Session 1: Pranav Prakash
Moving Books: How the Mobility of Chapbooks Transformed Colonial Mithila
Chair: Coralynn V. Davis
Respondent: Anand Yang
- Tuesday 2026-07-07 09:00-10:30
- Location: Seminar Room
- Type: session
How does the mobility of book objects affect the formation of transregional communities—including their literature, culture, economy and politics—in South Asia and beyond? Does the mobility of book objects follow the same pathways as that of migrants, refugees, displaced communities, itinerant nomads, pilgrims, tourists, labourers and workers? In what ways is their mobility conditioned by pre-existing cross-regional connections, labour markets, technological changes, cultural practices, literacy levels, political ideologies and state institutions? Literary historians have long recognized how consequential the mobility of book objects is for both regional and global cultures. Their reflection has nevertheless been bottlenecked by the framework of reception history, which is primarily utilized to showcase the widespread circulation and popularity of any literary work. Academic historians, on their part, tend to view book objects as a relatively minor commodity—perhaps even a staid commodity—for appraising any aspects of regional history, society and economy. These divergent approaches to and attitudes toward the mobility of book objects foreclose a productive theoretical dialogue among various branches of the humanities and social sciences.

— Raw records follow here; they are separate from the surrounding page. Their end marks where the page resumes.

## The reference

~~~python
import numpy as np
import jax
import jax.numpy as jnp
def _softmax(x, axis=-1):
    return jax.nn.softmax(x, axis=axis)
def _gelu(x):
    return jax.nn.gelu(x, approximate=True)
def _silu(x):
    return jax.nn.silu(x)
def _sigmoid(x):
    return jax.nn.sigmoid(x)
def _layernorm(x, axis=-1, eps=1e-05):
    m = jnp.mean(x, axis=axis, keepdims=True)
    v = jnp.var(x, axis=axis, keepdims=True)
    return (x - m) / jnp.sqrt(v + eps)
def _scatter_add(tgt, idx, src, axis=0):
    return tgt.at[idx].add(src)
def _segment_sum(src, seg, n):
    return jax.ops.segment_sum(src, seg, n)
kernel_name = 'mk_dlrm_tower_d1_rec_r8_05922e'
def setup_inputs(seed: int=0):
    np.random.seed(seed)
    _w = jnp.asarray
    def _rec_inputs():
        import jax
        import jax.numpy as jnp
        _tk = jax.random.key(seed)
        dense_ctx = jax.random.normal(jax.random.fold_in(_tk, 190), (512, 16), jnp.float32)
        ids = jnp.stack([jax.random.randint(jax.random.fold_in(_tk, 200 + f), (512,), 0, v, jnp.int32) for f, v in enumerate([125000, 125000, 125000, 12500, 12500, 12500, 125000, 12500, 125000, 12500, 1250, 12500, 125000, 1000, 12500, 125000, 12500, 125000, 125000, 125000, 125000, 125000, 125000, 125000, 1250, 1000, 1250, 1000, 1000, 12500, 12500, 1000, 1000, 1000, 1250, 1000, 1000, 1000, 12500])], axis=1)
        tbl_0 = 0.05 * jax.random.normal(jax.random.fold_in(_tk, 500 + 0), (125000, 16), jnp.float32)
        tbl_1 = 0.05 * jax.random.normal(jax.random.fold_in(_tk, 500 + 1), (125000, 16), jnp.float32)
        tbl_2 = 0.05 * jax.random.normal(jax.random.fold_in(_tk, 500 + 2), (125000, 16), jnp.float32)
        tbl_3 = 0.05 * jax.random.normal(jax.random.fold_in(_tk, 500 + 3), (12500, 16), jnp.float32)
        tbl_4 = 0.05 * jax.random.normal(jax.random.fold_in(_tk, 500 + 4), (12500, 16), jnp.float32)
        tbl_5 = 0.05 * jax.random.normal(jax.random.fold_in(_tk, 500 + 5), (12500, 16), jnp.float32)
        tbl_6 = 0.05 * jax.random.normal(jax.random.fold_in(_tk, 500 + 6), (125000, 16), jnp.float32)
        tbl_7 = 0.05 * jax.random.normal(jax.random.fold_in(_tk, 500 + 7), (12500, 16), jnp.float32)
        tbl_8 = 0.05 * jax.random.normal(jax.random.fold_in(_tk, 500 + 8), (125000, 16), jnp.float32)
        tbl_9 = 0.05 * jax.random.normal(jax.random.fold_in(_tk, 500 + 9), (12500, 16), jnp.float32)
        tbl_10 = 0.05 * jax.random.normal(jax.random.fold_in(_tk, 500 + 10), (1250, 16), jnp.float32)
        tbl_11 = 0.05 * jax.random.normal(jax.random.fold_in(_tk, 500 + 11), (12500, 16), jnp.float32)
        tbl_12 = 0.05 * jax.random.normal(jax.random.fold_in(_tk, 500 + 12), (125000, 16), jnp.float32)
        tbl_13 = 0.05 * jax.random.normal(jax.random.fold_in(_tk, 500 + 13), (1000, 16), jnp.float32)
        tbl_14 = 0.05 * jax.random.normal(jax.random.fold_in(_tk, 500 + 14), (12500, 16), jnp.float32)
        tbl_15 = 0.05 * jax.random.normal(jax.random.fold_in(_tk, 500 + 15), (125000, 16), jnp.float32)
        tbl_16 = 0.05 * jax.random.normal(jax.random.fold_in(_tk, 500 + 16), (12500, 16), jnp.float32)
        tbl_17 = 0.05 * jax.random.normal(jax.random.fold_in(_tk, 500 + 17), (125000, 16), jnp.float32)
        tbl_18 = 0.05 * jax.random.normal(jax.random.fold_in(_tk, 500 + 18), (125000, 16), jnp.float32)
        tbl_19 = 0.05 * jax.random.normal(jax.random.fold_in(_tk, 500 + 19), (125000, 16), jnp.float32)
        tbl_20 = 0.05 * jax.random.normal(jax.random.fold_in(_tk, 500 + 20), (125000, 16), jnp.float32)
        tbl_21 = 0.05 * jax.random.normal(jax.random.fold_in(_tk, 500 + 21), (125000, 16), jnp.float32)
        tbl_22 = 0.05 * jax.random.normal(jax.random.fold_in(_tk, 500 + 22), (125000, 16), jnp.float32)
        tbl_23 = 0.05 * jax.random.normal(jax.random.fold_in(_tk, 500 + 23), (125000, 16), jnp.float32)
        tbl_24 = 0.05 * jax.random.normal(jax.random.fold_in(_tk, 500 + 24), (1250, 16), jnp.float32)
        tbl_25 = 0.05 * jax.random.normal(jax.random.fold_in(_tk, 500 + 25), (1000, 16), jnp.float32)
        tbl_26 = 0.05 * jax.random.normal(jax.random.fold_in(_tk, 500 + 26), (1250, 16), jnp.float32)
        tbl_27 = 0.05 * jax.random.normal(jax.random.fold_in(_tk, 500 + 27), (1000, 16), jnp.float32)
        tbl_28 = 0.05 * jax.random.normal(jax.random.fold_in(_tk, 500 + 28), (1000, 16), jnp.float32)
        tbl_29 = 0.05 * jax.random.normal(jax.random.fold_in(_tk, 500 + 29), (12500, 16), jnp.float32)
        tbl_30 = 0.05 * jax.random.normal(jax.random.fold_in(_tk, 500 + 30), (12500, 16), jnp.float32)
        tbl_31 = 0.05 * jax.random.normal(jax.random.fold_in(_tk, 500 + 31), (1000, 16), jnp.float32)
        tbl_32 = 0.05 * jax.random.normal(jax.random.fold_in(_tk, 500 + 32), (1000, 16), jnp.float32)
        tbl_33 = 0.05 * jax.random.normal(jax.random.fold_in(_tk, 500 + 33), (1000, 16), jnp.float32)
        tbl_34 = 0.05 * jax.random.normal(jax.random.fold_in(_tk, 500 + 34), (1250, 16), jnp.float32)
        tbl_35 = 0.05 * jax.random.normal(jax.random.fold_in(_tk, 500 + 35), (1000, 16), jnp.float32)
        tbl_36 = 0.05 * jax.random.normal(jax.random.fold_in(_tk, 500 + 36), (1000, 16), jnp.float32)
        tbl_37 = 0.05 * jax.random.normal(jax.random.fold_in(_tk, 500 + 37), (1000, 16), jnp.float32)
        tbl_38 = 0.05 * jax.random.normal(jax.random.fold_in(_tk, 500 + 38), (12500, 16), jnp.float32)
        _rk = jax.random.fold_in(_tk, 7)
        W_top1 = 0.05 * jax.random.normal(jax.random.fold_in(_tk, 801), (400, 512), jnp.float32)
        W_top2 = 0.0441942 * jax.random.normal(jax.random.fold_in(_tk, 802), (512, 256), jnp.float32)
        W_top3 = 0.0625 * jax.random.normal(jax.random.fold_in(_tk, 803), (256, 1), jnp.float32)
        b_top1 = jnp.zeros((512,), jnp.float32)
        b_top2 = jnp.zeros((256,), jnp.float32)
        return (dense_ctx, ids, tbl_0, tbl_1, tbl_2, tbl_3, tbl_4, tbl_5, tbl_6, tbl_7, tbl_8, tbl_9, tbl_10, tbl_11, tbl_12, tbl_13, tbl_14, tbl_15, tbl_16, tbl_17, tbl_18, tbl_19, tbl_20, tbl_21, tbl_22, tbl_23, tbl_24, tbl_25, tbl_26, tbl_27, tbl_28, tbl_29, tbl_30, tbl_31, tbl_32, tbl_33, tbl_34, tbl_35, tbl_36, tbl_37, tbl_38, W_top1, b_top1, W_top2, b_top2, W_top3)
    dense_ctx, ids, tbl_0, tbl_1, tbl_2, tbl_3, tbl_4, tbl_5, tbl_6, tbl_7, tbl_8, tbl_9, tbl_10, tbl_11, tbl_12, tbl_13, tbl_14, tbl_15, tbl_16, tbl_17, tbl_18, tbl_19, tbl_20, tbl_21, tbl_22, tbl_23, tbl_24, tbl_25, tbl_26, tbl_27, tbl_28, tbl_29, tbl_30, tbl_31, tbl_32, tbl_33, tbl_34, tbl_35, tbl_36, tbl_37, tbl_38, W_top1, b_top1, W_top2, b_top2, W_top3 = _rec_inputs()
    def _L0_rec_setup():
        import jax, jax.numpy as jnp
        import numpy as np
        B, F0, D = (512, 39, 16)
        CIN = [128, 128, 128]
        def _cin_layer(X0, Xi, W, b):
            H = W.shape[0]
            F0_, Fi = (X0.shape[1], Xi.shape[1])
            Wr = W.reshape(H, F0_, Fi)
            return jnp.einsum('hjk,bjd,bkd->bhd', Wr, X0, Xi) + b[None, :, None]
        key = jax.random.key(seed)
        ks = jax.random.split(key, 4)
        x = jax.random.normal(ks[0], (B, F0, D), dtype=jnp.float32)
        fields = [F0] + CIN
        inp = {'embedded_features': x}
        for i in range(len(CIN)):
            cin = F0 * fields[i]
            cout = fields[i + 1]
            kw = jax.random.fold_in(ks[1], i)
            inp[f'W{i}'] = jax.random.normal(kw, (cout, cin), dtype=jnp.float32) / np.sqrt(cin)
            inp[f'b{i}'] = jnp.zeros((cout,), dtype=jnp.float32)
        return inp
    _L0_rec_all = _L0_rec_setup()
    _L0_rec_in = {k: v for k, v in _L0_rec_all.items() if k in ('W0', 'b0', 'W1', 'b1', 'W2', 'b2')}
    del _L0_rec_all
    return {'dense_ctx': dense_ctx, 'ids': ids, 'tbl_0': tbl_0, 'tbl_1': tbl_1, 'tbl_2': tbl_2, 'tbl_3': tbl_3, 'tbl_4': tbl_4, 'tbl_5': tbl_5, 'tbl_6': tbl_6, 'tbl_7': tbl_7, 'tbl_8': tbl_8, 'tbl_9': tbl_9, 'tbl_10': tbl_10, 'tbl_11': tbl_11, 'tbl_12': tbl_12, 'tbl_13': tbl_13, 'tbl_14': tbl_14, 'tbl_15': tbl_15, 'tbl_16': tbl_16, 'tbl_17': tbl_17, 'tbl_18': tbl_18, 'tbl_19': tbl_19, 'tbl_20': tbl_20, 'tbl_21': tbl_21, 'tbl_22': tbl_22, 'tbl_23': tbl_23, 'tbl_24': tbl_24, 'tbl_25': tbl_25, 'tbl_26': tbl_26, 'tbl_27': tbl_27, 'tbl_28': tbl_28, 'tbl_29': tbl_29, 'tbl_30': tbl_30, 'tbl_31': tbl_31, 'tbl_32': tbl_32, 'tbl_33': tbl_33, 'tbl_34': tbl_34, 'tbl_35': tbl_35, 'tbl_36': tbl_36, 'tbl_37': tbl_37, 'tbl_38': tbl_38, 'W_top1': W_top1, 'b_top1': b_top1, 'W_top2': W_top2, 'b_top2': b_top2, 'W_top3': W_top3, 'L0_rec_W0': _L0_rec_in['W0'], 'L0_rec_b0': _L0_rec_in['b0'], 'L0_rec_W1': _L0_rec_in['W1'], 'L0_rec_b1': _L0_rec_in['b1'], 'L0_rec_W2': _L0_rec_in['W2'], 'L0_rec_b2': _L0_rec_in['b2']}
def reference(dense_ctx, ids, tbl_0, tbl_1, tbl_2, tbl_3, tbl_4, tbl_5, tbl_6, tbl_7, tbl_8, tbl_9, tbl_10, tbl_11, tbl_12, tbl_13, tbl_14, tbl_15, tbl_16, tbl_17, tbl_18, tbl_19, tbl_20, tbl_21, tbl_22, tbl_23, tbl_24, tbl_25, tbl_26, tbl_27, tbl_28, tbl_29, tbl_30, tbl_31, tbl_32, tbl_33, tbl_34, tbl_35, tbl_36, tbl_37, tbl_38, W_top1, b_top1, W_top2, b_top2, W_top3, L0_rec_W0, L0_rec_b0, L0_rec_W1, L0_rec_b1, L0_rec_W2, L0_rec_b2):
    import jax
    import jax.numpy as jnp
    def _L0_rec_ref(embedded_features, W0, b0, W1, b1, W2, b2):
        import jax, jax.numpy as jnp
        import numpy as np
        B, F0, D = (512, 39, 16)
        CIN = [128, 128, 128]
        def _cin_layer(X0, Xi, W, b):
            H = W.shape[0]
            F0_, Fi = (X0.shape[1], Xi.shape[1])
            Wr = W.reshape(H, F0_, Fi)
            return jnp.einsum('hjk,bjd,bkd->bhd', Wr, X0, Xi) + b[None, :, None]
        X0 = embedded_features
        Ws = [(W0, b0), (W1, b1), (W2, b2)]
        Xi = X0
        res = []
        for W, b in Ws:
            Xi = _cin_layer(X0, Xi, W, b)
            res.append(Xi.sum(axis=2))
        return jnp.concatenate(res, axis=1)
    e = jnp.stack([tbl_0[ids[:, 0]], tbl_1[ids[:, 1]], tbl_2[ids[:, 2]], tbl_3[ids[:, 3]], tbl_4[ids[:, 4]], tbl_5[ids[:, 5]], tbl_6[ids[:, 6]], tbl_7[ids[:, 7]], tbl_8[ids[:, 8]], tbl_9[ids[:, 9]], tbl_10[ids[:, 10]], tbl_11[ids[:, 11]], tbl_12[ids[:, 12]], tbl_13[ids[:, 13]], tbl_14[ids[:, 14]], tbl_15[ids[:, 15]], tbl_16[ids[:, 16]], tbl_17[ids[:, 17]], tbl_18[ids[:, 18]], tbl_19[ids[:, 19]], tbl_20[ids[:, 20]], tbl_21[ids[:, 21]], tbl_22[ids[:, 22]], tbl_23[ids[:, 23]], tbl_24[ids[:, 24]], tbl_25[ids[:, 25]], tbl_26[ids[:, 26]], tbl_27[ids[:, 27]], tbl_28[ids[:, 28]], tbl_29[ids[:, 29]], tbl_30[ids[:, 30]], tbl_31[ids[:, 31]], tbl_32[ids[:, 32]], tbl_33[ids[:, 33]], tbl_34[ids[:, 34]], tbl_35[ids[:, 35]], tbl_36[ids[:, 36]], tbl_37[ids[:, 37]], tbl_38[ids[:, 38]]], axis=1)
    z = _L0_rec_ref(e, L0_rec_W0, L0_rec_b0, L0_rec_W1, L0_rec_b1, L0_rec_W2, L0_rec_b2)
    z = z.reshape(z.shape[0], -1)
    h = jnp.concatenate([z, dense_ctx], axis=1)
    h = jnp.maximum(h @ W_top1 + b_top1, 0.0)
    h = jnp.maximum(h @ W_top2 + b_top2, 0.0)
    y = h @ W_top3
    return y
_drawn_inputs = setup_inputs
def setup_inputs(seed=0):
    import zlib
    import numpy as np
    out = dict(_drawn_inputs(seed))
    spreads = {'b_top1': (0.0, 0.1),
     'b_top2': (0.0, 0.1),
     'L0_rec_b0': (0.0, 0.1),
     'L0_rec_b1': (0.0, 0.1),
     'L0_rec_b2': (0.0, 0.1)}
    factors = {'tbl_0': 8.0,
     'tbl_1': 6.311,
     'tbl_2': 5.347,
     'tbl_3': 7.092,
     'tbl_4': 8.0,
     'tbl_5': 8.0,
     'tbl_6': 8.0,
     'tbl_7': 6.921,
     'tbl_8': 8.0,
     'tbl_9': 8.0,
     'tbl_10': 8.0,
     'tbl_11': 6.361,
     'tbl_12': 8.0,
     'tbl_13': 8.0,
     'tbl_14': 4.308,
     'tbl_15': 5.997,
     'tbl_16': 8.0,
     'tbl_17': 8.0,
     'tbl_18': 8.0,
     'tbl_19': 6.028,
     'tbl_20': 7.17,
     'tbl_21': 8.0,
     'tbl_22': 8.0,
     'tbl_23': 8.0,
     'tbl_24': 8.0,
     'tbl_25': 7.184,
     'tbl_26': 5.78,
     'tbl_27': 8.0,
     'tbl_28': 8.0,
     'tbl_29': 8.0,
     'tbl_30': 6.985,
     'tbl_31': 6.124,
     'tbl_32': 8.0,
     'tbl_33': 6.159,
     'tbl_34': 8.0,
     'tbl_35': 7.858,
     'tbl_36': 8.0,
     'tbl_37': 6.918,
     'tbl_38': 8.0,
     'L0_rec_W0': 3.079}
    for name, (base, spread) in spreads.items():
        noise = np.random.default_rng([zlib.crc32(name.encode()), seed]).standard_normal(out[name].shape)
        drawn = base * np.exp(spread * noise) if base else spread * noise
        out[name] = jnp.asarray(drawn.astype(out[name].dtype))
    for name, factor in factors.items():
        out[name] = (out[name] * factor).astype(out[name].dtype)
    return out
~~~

In response, I propose to examine the early history of Maithili chapbooks with a view to unravelling why and how they were produced, circulated and consumed transregionally. More specifically, I will seek evidence of how Maithil communities envisioned the power of mobility and how they attempted to mobilize their book objects locally, cross-culturally and trans-regionally. By way of a critical intervention, I intend to argue that whereas the portability of book objects may essentially be construed as a material and physical attribute, their mobility is a dynamic and multifaceted transhistorical phenomenon that underscores several longstanding changes in society, culture and economy.